- Genre: Police procedural Crime thriller
- Written by: Brahma G Dev
- Screenplay by: Brahma G Dev
- Directed by: Jeshwini
- Starring: Ashwin Kumar Lakshmikanthan Guru Lakshmanan Padine Kumar Sreethu Krishnan Preethi Sharma
- Composer: Ashwath
- Country of origin: India
- Original language: Tamil
- No. of seasons: 1
- No. of episodes: 50

Production
- Running time: approx.25–35 minutes per episode

Original release
- Network: Aha Tamil
- Release: 5 December 2025 – 27 March 2026

= Dhoolpet Police Station =

Dhoolpet Police Station is a 2025 Indian Tamil-language Crime thriller web series directed by Jeshwini and written by Brahma G Dev. The series stars Ashwin Kumar Lakshmikanthan, Guru Lakshmanan, Padine Kumar, Sreethu Krishnan and Preethi Sharma in lead roles. The story follows Dhoolpet Police Station Assistant Commissioner Vetrimaaran and his crime team, who are involved in solving a wealthy young woman’s murder case.

It premiered on the streaming platform Aha Tamil on 5 December 2025 and air in Tamil and Telugu languages. Episode release on every Friday at 7PM and consists of 50 episodes. The show first season ended with 50 episodes on 27 March 2026.

== Series overview ==

| Series | Episodes |  | Originally released |  |
| First released | Last released |
| 1 | 50 |  | 5 December 2025 | 27 March 2026 |

== Plot ==
Dhoolpet Police Station, this Tamil crime thriller drama focuses on a group of detectives in the Dhoolpet area of Chennai Police. The cold, commanding police ACP Vetrimaran and ACP Arjun work together to investigate a deadly trail of decapitation murders during a vibrant festival, who solve crimes with their variety of skills and investigative methods.

== Cast ==
- Ashwin Kumar Lakshmikanthan as Vetrimaaran
- Guru Lakshmanan as Arjun
- Padine Kumar as Masani
- Sreethu Krishnan as Madhangi
- Preethi Sharma as Priya

== Episodes ==

| No. | Title | Directed by | Written by | Original release date |
|---|---|---|---|---|
| 1 | "The Destruction of the Demon" | Brahma G Dev | Jeshwini | 5 December 2025 |
| 2 | "Triple Heads, Triple Murders" | Brahma G Dev | Jeshwini | 5 December 2025 |
| 3 | "It Belongs to the Past" | Brahma G Dev | Jeshwini | 12 December 2025 |
| 4 | "Truth and Evidence" | Brahma G Dev | Jeshwini | 12 December 2025 |
| 5 | "Two Poles" | Brahma G Dev | Jeshwini | 19 December 2025 |

== Production ==
=== Development ===
The series was developed as part of the Aha Tamil crime thriller lineup. Kavitha Joubin who is of Aha Tamil, said Dhoolpet will be the first crime series to be presented in a long-format structure. The first look poster, unveiled on 22 October 2025 and Shooting starting from 23 October 2025.
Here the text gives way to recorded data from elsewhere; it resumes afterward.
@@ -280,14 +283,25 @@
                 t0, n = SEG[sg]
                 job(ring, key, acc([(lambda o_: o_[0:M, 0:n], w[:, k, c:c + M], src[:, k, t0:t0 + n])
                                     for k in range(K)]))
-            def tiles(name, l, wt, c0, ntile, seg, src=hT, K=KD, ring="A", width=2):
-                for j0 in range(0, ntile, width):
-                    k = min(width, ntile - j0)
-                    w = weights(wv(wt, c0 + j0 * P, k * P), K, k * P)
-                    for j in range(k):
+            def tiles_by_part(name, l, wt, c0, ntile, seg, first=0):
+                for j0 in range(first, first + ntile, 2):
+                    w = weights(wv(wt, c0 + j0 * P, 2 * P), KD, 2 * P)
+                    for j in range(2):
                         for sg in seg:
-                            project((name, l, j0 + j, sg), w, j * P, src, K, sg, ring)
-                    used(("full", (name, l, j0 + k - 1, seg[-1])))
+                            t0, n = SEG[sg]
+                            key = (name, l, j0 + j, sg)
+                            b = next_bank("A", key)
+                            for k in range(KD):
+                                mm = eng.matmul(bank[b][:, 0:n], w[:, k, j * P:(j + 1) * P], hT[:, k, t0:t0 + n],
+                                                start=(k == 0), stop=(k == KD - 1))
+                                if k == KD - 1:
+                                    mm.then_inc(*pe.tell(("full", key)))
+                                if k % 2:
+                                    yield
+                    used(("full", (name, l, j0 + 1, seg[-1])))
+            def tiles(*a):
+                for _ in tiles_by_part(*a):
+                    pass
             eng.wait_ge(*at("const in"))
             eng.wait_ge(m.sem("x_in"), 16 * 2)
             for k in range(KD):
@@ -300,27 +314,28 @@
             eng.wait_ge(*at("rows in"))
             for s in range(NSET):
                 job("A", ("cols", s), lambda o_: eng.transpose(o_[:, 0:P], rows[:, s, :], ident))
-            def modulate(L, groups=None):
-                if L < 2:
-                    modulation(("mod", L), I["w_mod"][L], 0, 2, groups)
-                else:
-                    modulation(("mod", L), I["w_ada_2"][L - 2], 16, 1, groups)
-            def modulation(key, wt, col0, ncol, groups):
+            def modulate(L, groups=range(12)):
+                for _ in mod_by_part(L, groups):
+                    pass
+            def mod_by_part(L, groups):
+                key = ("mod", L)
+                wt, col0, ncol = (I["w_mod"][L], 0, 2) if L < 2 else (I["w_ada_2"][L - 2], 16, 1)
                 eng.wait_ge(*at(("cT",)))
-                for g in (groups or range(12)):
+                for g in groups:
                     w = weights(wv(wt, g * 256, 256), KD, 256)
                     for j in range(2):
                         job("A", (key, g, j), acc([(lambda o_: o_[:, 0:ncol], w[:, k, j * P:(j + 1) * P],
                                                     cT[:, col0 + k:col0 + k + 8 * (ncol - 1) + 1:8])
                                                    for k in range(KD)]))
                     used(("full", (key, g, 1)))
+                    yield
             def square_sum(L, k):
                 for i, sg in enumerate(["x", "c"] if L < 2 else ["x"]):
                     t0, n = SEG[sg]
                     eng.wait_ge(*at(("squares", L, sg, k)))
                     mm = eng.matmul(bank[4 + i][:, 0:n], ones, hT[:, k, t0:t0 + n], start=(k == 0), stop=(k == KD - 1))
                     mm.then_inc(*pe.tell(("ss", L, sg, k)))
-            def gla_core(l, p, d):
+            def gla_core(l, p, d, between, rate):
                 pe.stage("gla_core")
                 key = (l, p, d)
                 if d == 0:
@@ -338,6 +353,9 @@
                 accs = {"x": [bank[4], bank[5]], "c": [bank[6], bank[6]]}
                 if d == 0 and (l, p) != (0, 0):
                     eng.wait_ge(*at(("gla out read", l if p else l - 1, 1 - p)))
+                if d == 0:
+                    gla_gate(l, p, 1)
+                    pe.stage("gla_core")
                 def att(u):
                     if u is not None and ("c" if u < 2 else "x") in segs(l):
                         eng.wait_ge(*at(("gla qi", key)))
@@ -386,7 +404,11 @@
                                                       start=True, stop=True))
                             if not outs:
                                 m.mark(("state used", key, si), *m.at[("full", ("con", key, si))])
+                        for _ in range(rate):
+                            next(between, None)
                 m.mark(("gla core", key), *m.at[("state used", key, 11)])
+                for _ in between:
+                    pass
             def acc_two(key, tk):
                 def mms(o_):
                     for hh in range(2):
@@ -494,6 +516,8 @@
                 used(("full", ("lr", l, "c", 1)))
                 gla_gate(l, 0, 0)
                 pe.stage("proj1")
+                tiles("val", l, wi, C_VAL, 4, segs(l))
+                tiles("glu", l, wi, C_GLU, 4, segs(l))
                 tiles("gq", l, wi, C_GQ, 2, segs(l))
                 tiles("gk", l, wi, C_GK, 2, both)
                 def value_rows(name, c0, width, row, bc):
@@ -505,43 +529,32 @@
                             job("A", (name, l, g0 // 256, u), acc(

The series is written by Brahma G Dev and directed by Jeshwini. It has music by Ashwath.

=== Casting ===
The series stars Ashwin Kumar Lakshmikanthan as lead role Assistant Commissioner Vetrimaaran, alongside Guru Lakshmanan, Padine Kumar, Sreethu Krishnan and Preethi Sharma. The serial also reunited Guru Lakshmanan and Padine Kumar, who previously starred together one years before on Disney+ Hotstar’s series Heart Beat.